In any workflow for computational historical linguistics, tokenization of IPA sequences is a crucial preprocessing step, as it shapes the alignments which provide the input of algorithms for cognate detection and proto-form reconstruction. This is also true for EtInEn (Dellert 2019), our forthcoming integrated development environment for etymological theories. An EtInEn project can be created from any CLDF database such as the ones that have been aggregated and unified by the Lexibank initiative (List ea. 2022). Whereas the tools for preparing CLDF databases (Forkel & List 2020) encourage the application of a uniform tokenization across all languages in a dataset, our view is that in many contexts, it is more natural to tokenize phonetic sequences in ways that differ between languages. To provide a simple example, many geminates in Italian need to be aligned to consonant clusters in other Romance languages (e.g. notte vs. Romanian noapte “night”), which is much easier if they are tokenized into two instances of the same consonant, whereas geminates in Swedish are best treated as cognate to their shortened counterparts in other Germanic languages.
To provide comprehensive support for such cases, EtInEn includes configurable language-specific tokenizers as an additional abstraction layer that allows to reshape forms after the import, and also serves as a generic way to bridge phonetic surface forms and the underlying forms that historical linguists are primarily interested in. Each tokenizer is defined by a token alphabet which is used for greedy tokenization, a list of allophone sets which can be used to abstract over irrelevant subphonemic distinctions, and a list of non-IPA symbols that are defined in terms of phonetic features. The initial state of each tokenizer is based on an analysis of the tokens used by the imported CLDF database. Tokenizer definitions are stored in a human-editable plain-text format which we would like to propose as a new standard.
In EtInEn, tokenizer definitions are manipulated through a graphical editor in which the potential tokens for each language are arranged in the familiar layout of consonant and vowel charts, enhanced by additional panels for diphthongs and tones.

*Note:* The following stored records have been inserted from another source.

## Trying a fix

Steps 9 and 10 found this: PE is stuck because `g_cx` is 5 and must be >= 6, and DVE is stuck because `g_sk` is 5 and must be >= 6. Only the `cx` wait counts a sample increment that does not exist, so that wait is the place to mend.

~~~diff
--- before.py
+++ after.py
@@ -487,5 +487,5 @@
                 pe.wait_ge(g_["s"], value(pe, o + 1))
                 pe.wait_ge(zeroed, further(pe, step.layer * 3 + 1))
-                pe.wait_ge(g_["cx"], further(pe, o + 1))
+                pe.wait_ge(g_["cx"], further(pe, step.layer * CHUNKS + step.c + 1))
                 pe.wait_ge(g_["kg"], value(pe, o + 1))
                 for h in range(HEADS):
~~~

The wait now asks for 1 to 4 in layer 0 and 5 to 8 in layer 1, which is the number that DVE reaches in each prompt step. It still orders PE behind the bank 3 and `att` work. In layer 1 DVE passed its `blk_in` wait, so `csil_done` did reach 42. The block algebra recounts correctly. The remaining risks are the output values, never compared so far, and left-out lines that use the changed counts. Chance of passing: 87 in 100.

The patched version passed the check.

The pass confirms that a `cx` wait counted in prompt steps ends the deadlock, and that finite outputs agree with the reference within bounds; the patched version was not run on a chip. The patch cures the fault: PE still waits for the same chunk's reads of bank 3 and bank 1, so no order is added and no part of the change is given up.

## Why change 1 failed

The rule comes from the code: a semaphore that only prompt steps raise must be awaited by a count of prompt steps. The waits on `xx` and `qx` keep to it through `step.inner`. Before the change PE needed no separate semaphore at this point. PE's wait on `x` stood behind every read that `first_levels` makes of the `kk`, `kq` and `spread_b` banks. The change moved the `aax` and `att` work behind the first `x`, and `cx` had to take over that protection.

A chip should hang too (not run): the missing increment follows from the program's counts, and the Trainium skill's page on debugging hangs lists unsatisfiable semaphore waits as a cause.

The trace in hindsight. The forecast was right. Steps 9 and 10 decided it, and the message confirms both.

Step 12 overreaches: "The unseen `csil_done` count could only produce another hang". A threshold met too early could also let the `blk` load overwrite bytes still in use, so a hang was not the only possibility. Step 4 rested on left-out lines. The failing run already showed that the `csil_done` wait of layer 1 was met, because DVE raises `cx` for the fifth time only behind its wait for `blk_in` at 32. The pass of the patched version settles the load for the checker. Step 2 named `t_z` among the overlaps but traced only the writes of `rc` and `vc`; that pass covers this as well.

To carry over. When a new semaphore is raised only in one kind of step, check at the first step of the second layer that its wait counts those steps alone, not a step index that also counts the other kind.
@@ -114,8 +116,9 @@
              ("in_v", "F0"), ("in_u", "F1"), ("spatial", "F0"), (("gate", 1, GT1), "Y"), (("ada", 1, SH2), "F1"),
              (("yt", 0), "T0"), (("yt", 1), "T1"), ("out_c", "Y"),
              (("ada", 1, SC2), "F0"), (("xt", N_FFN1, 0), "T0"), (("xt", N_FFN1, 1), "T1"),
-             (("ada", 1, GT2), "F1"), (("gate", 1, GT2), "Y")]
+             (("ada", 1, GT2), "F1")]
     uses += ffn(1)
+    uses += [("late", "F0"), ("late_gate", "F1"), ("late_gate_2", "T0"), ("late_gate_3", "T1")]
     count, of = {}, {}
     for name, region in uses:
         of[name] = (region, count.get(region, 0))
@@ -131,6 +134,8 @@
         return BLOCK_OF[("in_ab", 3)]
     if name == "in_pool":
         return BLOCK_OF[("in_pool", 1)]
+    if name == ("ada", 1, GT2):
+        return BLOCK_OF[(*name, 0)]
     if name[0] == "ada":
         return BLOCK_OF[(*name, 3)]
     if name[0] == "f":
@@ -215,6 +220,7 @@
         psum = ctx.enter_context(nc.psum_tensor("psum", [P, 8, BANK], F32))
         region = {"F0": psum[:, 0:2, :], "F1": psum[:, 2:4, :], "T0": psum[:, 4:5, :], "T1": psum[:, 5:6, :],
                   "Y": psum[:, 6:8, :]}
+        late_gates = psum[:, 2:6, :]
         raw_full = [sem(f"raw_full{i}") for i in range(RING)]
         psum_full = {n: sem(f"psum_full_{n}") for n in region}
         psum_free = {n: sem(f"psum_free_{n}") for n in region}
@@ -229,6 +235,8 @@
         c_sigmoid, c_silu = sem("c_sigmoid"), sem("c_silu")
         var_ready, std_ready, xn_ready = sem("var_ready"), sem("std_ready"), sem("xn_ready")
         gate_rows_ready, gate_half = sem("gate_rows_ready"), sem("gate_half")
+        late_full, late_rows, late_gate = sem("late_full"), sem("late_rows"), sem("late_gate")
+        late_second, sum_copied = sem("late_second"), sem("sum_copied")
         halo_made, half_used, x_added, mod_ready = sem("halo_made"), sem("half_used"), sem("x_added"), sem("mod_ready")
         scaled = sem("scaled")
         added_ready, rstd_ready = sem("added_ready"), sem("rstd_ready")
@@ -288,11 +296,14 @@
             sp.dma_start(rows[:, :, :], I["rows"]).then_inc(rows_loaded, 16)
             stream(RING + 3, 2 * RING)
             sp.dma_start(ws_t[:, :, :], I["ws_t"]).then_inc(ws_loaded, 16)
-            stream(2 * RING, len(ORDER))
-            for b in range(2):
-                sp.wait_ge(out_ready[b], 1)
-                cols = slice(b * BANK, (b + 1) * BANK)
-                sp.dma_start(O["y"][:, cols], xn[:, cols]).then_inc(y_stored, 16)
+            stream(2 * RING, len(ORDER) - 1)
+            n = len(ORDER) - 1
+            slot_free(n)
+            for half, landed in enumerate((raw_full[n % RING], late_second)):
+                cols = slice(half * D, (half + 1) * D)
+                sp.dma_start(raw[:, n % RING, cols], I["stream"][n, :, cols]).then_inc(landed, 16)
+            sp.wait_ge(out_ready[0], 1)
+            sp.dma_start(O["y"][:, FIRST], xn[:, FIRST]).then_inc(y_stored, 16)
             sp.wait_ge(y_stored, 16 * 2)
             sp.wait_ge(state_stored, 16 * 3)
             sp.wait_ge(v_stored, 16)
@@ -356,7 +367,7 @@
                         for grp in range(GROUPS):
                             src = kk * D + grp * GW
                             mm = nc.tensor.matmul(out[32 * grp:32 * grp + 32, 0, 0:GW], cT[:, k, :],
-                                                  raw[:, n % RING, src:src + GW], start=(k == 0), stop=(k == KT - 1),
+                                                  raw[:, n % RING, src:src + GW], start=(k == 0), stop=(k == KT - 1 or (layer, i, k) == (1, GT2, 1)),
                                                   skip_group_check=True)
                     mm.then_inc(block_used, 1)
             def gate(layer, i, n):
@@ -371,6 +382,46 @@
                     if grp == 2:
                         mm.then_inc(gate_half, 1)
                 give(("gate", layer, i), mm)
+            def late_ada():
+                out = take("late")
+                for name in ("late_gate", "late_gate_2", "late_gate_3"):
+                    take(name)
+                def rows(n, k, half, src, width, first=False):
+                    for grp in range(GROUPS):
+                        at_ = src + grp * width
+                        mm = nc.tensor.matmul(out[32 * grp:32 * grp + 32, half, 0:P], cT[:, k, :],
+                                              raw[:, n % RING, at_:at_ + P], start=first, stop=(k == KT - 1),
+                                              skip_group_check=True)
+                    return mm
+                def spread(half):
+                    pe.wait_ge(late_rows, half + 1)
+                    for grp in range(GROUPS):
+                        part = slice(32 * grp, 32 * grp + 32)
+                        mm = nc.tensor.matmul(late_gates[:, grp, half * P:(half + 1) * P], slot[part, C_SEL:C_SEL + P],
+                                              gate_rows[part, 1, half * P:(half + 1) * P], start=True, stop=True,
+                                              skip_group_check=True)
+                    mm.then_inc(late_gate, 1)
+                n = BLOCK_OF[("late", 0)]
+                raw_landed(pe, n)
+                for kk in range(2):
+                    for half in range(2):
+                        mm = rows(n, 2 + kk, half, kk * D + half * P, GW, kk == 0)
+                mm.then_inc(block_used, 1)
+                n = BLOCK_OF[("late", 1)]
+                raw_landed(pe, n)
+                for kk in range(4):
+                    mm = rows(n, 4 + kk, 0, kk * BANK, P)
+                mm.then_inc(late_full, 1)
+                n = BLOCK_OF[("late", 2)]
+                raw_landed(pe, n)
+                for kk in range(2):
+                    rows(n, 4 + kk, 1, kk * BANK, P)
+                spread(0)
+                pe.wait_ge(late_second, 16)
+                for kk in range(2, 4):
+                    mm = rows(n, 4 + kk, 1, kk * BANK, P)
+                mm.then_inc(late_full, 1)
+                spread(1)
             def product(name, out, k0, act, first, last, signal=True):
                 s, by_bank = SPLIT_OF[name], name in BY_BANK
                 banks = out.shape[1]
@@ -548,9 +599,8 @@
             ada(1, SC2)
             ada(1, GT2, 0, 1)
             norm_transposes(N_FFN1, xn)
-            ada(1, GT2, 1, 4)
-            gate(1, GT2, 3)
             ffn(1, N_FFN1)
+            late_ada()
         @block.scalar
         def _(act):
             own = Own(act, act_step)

Currently defined tokens are highlighted, and allophone sets are summarized under their canonical symbols. Basic edit operations serve to group several sounds into an allophone set, and to join or split a multi-symbol sequence, such as a diphthong or a sound with a coarticulation. More complex operations support workflows for parallel configuration of multiple tokenizers.
Additional non-IPA symbols can be given semantics in terms of a combination of phonetic features, and declared to be part of the token set for any language. On the representational level, this provides the option to use non-IPA symbols for form display, whereas underlyingly, the system will interpret the symbols in terms of their features. On the conceptual level, underspecified definitions provide support for metasymbols. In addition to some predefined metasymbols (such as V for vowels and C for consonants), the user can assign additional symbols to arbitrary classes of sounds. These are then available throughout EtInEn for various purposes, such as concisely representing the conditioning environments for a soundlaw, or summarizing the probabilistic output of an automated reconstruction module.
In addition to configurable tokenizers, EtInEn provides the option to define form-specific tokenization overrides, allowing to substitute the result of automated tokenization with any sequence over the current token alphabet for the relevant language. This is currently our strategy for handling otherwise challenging phenomena such as metathesis or root-pattern morphology, which we normalize into alignable and concatenative representations. This forms a bridge to existing standards for representing morphology in the CLDF framework (e.g. Schweikhard & List 2020), which currently only support the annotation of morpheme boundaries in terms of simple splits in phonetic IPA sequences.
References:
Dellert, Johannes (2019): “Interactive Etymological Inference via Statistical Relational Learning.” Workshop on Computer-Assisted Language Comparison at SLE-2019.
Forkel, Robert and Johann-Mattis List (2020): “CLDFBench. Give your Cross-Linguistic data a lift.” Proceedings of LREC 2020, 6997-7004.
List, Johann-Mattis, Robert Forkel, S. J. Greenhill, Christoph Rzymski, Johannes Englisch & Russell Gray (2022): “Lexibank, A public repository of standardized wordlists with computed phonological and lexical features.” Scientific Data 9.316, 1-31.
Schweikhard, Nathanael E. and Johann-Mattis List (2020): “Developing an annotation framework for word formation processes in comparative linguistics.“ SKASE Journal of Theoretical Linguistics 17(1), 2-26.